Nadia I am so flattered that you liked it. I read your blog today, and I agree...it is so so difficult for other people knowing what is the 'right' thing to say - or in this case make something- that would be a comfort not an irritant or annoyance. But I hope you feel that my heart went into making this piece.
***
Thank you Vibeke :)
***
Ačiū Glide
***
Ignai visokiu dienoraščių būna... bet kuo skiriasi vaizdiniai dienoraščiai - a la 'Art Journaling'- nuo tipiškų kuriuose rašoma dienos įvykiai, tai kad meniniuose dienoraščiuose slapčiausius dalykėlius gali paslėpti įvairiausiais būdais: tik tau suprantamu simbolizmu, koliažu/žurnalų iškarpom; gali ant viso puslapio 'išlieti' kas galvoje o po to uždažyti dažais kad nebūtų viskas įskaitoma.

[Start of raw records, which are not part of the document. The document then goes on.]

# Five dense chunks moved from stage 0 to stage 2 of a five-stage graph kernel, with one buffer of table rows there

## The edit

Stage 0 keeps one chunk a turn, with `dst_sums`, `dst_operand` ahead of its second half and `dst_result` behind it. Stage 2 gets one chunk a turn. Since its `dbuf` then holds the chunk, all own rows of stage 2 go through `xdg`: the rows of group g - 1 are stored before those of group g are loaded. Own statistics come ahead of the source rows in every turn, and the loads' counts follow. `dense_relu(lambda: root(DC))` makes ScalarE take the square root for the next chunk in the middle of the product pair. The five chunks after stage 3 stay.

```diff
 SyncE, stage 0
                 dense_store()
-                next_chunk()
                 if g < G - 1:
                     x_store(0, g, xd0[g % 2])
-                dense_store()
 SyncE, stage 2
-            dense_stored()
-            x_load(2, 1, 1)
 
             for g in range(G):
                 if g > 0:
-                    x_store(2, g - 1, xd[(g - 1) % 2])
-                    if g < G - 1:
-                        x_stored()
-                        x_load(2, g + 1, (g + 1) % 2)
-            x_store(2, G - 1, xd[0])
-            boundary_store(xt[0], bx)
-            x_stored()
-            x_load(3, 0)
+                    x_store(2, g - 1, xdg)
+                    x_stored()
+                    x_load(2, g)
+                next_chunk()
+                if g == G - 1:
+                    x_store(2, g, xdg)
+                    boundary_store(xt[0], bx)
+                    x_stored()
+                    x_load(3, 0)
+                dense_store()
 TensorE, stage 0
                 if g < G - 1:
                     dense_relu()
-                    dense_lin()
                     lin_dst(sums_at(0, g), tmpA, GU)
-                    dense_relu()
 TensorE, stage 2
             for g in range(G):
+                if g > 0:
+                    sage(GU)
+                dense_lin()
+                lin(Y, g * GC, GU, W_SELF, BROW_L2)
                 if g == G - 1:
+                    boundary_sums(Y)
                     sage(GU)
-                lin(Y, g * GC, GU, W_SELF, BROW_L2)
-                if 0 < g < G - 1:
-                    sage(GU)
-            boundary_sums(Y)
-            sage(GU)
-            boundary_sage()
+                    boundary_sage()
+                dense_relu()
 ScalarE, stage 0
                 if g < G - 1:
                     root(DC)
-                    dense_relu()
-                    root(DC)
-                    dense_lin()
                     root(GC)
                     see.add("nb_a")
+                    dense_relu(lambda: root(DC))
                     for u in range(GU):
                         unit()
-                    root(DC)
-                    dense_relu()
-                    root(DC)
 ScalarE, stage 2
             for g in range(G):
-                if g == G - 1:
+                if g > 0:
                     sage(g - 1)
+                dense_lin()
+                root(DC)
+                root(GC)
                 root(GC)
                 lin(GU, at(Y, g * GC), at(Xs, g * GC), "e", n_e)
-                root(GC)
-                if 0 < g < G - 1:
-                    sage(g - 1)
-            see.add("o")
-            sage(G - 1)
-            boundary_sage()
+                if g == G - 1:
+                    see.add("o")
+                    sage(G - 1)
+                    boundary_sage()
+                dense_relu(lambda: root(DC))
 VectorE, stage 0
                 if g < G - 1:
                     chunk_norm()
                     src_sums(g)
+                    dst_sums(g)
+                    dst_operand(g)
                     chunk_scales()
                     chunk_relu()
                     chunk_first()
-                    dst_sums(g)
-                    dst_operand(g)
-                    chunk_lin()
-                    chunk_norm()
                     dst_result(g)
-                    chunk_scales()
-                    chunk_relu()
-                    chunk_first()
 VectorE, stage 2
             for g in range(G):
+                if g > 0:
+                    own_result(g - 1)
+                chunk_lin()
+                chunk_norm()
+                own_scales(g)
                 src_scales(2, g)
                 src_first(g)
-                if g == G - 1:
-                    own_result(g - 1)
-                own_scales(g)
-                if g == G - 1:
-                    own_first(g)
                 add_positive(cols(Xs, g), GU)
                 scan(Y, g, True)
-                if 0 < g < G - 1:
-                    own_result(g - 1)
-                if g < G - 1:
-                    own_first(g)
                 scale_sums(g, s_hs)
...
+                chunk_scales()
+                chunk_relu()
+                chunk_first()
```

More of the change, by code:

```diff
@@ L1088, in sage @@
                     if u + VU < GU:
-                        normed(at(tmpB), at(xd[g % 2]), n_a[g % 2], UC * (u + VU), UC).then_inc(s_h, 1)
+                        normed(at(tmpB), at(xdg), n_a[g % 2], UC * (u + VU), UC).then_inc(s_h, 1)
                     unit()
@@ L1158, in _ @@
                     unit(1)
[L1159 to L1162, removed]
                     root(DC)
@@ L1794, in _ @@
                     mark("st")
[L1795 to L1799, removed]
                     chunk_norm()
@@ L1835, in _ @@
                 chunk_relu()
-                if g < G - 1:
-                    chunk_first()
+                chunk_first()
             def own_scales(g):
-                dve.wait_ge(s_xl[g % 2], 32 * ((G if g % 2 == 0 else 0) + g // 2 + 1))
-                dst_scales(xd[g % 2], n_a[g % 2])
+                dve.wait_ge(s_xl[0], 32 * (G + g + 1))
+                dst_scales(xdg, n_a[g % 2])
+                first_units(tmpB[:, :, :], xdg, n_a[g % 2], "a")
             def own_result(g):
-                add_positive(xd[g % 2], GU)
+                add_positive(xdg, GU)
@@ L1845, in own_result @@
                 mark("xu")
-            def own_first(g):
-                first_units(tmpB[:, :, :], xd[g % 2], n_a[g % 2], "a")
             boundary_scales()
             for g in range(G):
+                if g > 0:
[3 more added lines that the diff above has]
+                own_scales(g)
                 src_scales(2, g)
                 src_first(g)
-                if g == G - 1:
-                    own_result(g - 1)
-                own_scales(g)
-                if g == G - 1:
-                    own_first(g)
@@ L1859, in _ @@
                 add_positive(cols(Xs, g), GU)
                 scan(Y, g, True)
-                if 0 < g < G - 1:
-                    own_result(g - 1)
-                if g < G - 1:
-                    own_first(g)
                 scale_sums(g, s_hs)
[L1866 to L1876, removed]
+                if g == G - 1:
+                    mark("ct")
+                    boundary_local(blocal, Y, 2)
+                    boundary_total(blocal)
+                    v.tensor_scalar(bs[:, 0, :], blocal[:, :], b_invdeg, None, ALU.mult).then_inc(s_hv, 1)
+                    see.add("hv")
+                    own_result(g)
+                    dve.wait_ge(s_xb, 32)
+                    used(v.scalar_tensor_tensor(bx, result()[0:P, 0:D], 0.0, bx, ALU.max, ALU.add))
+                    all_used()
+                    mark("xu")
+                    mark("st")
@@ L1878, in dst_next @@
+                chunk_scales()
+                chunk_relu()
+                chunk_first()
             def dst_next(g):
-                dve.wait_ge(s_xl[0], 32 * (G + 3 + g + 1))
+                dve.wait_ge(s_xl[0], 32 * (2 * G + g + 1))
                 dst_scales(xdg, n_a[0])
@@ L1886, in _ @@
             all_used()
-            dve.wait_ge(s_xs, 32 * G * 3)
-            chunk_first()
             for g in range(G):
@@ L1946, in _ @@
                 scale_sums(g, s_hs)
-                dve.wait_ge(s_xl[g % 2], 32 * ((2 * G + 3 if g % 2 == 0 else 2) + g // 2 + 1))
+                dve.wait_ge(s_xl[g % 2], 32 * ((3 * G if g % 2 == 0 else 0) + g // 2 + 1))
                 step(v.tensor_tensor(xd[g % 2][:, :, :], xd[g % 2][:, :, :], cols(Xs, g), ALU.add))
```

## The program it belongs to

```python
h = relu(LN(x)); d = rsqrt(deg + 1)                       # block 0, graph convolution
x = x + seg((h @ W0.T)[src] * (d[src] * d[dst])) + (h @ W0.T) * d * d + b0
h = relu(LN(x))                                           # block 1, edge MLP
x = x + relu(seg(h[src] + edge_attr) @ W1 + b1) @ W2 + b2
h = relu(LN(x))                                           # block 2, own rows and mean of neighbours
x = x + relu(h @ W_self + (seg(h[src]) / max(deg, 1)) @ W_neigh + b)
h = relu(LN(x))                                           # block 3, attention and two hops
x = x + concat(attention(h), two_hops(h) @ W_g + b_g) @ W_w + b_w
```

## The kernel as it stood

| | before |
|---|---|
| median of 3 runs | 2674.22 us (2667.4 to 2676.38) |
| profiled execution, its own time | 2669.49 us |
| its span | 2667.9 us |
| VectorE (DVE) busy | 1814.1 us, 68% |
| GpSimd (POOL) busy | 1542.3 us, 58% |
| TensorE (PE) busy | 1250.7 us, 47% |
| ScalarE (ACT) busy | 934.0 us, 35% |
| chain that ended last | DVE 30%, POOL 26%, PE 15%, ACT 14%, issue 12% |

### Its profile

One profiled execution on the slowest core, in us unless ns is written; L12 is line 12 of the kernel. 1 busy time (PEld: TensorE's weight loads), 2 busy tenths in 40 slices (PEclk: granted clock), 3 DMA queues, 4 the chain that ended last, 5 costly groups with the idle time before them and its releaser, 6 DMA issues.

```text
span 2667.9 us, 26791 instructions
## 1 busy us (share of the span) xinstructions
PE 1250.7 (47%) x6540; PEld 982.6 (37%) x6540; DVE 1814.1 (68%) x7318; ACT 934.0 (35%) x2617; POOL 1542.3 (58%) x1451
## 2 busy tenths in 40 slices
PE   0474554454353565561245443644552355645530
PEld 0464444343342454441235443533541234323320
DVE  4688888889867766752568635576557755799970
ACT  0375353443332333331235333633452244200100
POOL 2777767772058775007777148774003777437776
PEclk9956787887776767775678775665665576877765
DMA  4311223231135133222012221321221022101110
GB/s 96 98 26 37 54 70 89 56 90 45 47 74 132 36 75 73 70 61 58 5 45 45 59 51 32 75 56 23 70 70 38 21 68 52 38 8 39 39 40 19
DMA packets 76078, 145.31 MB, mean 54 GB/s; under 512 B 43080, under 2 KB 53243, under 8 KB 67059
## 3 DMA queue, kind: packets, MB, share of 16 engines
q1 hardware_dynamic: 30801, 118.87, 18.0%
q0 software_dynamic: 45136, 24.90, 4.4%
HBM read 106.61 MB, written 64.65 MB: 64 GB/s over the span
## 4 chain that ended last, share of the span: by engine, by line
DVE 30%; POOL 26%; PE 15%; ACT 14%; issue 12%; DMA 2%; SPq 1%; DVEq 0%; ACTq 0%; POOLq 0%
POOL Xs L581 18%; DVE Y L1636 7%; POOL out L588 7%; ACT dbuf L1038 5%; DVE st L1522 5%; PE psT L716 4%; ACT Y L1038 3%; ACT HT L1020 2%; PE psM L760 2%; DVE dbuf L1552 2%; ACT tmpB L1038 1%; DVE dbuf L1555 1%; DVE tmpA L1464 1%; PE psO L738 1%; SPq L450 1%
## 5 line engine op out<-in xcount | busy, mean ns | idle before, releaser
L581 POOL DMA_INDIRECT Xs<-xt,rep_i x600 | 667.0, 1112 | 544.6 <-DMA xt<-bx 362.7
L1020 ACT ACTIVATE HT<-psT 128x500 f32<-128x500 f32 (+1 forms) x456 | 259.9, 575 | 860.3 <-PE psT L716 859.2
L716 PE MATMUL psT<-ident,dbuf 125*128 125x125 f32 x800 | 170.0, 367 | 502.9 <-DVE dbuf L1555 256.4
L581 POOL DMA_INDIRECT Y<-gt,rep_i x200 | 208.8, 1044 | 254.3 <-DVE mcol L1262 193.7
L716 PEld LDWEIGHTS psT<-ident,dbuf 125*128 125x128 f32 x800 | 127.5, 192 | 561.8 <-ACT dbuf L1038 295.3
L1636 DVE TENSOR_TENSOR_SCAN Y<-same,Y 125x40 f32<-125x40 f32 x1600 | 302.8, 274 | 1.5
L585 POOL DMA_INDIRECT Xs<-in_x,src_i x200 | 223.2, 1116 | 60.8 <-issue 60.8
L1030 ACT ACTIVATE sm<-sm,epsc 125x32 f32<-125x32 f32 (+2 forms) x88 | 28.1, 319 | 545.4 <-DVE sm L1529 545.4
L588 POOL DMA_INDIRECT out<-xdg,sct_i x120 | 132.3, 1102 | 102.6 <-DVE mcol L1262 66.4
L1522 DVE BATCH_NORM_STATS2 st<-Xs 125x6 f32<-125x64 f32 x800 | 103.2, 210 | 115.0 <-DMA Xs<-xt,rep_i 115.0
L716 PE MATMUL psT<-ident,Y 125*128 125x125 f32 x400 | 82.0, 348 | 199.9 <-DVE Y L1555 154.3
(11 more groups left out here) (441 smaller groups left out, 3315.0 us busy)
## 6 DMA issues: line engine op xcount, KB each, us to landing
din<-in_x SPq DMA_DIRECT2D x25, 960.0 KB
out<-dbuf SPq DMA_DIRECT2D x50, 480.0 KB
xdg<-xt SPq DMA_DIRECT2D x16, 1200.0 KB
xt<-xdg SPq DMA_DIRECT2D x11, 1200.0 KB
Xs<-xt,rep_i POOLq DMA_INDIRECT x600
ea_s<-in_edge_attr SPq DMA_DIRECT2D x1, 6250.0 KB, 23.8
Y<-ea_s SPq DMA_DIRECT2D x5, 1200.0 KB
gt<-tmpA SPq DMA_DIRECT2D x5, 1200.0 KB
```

Art Jourtnaling'ui nebūdingas tekstas...aplamai nėra taisyklių...daliniesi tik tiek kiek pats drįsti parodyti pasauliui.
Jaunuoliai kaip Dan Eldon ir Sabrina Ward Harrison labai daug asmeniškumų pasidalino savo meniniuose dienoraščiuose, bet manau kad dėl to pagrinde ir susilaukė tokio grandiozinio pripažinimo. Tokiam atvirumui reikia nemažai drąsos bei 'kietos skūros' ;) Skeptikų bei kritikų visada buvo bei ir bus. Neperseniausiai Amazone skaičiau kelis negatyvius Sabrinos dienoraščių įvertinimus...panašaus plauko kaip: "ko ji vis save piešia?..kaip egoistiška; kokia ji depresuojanti ir t.t"
Aš pakolkas dar nepasiekiau tokį lygį kad dalintis labiau negatyviais gyvenimo periodais, bet bandau ir siekiu vis daugiau ir daugiau atskleisti. Norėčiau pasakyti kad kitų komentarai man dzin, neužgauna, bet pakolkas dar to nepasiekiau.
Kas man labiausiai padeda pajudėti iš pradinio taško kuriant meninius dienoraščius tai apsimesti- ne, save įtikinti kad 'šį puslapį gaminu tik savo akimis'. Tada būnu atviresnė ir nejaučiu stabdžių kūryboj. Jei pradedant žinosi kad ketiniesi dalintis kūriniu internete tai atsiras labai daug stabdžių....tai paraližuos kūrybiškumą. Apsimesk kad niekam nerodysi o kada pabaigsi tik tada rūpinkis kaip galėtum šį ar tą paslėpti, ar gal ratušuoti kad visgi galėtum pasidaliinti interneto galerijose.
Nu va, romaną parašiau šį kartą.
Ne kokia aš patarėja meninių dienoraščių srityje kadangi man pačiai tai dilema: kiek tų asmeniškumų viešinti?
Tikiuosi visgi kad išmėginsi ir parodysi mum ką nors ;)

Ignas said...

Aciu, Irma. Tikrai manau, kad ateity drisiu isbandyti art journalinga. Dar karta dekui us sugaista laika rasant man atsakyma :)

Jennifer Larson said...

That is utterly beautiful and heartfelt.

Cynthia Lloréns said...

Hi sweet !!!This is just a STUNNING and MARVELOUS page all the details are simple perfect!!!
Thank you so much for all the lovely comments you have written in my blog in 2011!!!
I wish a wonderful 2012!!
Big huges and kisses with much love.
Cyndi

amber said...

Your page is so thoughtful and magical that it is able to symbolize hope and loss in one. Simply beautiful!